• Assignment: Beneath this instruction is a listing. Transcribe from it only the stretch from the line with "## The kernel as it stood" through the line with "### Profiler output for the unedited kernel", both end lines included, exactly as written.

════

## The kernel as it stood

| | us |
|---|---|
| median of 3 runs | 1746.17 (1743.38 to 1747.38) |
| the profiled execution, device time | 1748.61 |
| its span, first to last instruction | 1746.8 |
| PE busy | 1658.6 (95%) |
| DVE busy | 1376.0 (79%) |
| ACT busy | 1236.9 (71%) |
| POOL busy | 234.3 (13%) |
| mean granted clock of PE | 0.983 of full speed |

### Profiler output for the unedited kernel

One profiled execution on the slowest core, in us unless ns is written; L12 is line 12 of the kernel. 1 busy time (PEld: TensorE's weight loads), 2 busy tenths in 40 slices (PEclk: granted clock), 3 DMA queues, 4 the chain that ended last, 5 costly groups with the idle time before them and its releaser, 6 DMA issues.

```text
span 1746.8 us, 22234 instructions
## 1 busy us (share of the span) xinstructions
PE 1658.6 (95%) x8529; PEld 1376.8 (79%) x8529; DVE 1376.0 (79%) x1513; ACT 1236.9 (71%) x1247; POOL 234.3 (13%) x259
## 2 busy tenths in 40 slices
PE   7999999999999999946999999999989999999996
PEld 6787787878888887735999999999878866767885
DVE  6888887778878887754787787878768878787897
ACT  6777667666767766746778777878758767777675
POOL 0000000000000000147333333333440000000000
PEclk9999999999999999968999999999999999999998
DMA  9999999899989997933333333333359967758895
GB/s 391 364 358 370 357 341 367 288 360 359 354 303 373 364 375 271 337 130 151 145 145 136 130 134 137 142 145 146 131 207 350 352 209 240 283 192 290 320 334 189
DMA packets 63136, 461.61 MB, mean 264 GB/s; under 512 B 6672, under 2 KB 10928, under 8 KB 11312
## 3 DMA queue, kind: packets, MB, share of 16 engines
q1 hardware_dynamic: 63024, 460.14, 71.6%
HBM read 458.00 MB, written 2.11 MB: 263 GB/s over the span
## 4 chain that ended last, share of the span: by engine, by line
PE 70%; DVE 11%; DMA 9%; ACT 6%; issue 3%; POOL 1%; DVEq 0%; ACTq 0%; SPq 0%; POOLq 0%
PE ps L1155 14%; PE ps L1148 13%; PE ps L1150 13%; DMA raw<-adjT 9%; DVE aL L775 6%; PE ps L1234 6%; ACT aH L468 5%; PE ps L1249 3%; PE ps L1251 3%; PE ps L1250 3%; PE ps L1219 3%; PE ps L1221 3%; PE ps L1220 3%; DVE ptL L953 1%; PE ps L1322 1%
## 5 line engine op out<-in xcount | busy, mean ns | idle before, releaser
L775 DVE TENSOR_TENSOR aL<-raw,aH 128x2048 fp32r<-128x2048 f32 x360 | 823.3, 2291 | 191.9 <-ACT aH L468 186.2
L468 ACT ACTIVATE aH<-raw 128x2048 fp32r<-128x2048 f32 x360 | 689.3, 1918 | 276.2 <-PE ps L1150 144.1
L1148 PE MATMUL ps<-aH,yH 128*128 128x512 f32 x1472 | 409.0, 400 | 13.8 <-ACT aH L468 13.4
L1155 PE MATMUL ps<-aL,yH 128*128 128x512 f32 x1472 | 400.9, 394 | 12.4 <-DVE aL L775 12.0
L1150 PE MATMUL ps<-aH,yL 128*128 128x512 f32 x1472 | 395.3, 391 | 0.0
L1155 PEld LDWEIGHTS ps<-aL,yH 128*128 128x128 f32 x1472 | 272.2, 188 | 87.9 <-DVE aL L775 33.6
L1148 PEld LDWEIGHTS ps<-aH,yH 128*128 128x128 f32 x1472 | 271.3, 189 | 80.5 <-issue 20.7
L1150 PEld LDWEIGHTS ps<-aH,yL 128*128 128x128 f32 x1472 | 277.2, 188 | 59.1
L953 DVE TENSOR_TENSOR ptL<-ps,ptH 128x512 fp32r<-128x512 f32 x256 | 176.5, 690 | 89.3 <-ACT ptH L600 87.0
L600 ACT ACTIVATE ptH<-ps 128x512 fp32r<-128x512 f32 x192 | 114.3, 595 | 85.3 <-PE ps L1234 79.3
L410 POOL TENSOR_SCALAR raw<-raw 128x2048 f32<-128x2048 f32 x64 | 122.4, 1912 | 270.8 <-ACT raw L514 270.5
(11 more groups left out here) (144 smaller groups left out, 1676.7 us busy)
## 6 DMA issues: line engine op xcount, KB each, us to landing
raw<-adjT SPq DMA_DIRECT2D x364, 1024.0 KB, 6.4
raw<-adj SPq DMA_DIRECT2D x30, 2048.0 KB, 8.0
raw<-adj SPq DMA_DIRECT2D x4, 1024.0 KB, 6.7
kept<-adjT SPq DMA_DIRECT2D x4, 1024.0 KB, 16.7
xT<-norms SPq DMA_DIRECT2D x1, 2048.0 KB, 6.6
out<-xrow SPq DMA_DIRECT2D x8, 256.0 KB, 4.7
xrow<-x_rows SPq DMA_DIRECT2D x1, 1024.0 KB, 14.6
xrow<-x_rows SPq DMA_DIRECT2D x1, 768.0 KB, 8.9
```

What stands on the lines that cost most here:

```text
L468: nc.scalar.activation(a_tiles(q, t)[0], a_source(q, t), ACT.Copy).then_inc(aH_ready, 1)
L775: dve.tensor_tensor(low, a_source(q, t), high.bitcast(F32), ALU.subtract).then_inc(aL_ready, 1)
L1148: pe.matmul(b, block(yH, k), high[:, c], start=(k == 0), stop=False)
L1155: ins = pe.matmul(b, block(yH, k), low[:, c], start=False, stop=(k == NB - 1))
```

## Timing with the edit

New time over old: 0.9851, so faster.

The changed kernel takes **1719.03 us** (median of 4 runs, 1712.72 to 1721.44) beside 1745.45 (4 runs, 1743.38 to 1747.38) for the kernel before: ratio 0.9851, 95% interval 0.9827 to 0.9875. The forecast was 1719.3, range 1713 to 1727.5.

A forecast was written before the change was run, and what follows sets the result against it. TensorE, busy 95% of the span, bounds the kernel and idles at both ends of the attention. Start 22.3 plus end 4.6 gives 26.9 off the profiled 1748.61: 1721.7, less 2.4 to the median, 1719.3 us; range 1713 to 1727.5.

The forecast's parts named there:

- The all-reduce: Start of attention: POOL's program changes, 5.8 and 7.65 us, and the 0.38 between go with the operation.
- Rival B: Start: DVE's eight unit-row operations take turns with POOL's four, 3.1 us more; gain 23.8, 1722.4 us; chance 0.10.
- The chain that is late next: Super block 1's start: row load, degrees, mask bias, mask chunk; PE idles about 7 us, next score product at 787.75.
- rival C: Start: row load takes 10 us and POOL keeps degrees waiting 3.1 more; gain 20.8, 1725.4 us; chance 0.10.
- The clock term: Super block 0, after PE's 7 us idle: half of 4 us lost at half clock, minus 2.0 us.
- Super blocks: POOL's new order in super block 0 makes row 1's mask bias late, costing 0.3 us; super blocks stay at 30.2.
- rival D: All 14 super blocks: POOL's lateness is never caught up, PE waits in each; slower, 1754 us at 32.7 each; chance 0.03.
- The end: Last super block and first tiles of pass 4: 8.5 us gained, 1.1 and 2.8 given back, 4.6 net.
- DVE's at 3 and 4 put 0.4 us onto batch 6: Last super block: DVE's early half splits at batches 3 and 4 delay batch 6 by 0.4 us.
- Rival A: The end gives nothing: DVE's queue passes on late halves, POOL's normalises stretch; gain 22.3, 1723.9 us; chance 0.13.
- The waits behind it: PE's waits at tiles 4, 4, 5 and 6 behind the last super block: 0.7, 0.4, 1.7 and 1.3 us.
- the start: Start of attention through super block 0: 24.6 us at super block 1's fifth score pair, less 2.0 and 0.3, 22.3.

════

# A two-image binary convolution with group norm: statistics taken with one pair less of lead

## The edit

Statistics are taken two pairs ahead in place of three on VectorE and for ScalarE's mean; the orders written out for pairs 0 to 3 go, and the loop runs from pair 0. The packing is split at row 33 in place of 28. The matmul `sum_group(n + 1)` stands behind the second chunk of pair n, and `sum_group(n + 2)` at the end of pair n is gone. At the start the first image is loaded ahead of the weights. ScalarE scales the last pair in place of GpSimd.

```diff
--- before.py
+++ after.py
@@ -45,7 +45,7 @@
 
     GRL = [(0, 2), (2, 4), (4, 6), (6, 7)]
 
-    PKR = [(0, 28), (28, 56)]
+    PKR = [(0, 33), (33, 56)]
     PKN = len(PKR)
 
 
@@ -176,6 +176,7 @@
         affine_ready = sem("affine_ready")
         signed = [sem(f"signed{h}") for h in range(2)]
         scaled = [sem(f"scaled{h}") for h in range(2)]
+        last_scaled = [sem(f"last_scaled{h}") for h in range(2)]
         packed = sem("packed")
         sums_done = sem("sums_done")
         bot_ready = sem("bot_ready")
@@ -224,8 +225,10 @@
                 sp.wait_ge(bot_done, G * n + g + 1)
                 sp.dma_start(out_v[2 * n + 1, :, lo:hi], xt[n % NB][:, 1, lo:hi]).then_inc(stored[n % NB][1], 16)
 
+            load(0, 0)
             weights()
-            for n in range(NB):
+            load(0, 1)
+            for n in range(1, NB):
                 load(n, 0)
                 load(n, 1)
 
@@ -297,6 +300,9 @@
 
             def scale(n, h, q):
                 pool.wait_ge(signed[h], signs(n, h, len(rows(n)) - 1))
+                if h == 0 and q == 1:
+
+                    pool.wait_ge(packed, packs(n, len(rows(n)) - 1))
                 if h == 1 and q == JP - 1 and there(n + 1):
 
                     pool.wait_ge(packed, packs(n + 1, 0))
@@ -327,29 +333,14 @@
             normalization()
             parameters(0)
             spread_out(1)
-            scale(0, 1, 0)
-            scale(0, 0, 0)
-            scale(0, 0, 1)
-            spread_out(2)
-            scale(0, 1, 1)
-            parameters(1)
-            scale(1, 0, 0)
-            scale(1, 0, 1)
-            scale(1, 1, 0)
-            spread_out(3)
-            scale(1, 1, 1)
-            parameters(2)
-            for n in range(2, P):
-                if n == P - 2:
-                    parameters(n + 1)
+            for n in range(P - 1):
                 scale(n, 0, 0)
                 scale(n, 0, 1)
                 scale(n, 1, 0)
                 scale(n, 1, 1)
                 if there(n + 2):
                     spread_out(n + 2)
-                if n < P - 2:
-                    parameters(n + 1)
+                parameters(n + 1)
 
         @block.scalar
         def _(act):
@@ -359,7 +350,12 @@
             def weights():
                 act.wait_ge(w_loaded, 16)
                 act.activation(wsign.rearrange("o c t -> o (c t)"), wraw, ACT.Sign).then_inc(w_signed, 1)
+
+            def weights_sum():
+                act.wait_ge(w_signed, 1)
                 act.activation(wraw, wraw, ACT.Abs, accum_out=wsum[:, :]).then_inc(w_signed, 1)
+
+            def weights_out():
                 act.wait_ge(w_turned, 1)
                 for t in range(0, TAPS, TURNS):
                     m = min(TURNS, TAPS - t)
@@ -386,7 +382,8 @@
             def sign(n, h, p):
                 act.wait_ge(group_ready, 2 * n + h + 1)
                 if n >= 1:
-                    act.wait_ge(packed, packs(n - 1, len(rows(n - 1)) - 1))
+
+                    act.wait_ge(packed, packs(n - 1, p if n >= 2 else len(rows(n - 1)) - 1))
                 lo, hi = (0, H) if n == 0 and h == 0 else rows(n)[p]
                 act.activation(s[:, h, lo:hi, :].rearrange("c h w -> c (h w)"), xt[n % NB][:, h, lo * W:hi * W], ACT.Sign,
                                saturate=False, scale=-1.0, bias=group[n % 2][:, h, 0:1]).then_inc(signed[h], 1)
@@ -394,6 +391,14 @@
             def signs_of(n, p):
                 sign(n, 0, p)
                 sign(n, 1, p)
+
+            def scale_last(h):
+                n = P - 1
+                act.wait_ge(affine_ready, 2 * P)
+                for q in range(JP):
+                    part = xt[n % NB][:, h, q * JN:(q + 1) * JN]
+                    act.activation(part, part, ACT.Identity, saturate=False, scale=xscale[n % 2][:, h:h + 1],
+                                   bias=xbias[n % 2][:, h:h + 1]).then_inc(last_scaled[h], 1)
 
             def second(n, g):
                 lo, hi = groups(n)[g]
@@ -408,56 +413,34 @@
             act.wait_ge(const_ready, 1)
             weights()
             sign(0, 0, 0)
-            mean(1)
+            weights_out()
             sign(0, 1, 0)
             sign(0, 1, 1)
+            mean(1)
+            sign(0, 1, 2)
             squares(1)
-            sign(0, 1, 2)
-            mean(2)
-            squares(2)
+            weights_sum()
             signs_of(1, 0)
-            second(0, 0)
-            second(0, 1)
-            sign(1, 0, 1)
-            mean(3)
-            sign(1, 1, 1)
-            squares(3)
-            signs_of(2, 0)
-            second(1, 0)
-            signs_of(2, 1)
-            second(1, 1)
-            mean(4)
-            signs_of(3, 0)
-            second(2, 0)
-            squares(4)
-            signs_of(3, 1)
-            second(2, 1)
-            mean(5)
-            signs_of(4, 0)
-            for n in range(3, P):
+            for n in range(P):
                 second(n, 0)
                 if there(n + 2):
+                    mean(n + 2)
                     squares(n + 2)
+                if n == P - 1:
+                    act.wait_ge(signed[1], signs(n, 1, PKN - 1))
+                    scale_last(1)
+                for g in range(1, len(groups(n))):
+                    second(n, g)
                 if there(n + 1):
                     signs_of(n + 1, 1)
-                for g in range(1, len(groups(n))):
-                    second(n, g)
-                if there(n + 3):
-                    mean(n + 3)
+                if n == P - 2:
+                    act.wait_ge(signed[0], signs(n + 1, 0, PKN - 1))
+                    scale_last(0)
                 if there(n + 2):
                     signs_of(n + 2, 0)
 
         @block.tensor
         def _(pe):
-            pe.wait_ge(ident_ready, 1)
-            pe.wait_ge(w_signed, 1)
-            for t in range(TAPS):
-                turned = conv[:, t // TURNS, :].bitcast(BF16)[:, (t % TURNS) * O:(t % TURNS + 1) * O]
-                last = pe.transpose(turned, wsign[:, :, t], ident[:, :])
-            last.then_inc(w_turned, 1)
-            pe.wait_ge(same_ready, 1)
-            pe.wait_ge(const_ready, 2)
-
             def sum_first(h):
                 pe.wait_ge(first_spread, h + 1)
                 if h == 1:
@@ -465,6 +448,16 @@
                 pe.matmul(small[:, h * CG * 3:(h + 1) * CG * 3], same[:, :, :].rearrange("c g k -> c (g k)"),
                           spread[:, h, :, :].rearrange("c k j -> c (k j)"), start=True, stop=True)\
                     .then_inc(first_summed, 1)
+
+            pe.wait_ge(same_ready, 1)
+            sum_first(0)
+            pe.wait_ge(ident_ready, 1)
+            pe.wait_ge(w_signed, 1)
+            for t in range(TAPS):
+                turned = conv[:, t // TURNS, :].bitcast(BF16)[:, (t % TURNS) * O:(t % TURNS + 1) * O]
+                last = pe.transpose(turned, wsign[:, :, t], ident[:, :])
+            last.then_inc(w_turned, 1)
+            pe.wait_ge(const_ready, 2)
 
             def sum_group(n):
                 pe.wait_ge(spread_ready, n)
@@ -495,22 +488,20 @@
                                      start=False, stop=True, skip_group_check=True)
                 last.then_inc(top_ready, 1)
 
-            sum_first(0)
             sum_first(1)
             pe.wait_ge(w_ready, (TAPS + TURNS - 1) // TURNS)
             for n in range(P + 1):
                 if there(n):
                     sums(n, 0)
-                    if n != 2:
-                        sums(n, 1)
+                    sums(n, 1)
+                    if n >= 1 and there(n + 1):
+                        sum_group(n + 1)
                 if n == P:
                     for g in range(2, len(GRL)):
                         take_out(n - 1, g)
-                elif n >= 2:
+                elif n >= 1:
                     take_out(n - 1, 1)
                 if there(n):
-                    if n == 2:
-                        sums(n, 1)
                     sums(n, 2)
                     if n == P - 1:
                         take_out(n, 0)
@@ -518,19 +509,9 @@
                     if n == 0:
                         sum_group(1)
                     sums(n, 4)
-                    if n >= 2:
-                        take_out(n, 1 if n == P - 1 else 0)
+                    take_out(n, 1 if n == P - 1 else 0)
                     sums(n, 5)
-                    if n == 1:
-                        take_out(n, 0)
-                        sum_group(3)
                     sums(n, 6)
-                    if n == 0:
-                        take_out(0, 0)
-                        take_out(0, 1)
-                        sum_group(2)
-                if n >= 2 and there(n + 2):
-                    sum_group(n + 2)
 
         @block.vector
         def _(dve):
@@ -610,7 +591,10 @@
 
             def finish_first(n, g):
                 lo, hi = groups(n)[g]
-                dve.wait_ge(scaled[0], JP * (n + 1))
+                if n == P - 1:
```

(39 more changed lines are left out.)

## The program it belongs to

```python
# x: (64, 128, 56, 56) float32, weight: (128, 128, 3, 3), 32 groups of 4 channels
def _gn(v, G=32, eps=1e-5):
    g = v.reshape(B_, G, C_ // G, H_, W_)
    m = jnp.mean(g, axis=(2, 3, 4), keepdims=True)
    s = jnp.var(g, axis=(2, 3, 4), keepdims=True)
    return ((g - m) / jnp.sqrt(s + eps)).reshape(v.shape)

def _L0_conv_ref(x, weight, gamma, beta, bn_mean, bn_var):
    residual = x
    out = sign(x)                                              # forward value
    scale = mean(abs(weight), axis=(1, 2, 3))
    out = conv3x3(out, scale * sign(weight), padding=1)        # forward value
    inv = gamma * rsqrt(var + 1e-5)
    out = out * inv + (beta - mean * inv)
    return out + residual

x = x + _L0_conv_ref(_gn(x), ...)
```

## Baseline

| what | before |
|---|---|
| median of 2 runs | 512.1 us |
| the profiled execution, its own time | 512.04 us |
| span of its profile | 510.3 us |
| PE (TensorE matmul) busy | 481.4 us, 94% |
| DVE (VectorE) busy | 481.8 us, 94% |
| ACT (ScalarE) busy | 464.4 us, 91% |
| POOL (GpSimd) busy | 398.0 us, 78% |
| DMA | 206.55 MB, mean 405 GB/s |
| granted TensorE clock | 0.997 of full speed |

════

• Response to this exercise:
## The kernel as it stood

| | us |
|---|---|
| median of 3 runs | 1746.17 (1743.38 to 1747.38) |
| the profiled execution, device time | 1748.61 |
| its span, first to last instruction | 1746.8 |
| PE busy | 1658.6 (95%) |
| DVE busy | 1376.0 (79%) |
| ACT busy | 1236.9 (71%) |
| POOL busy | 234.3 (13%) |
| mean granted clock of PE | 0.983 of full speed |

### Profiler output for the unedited kernel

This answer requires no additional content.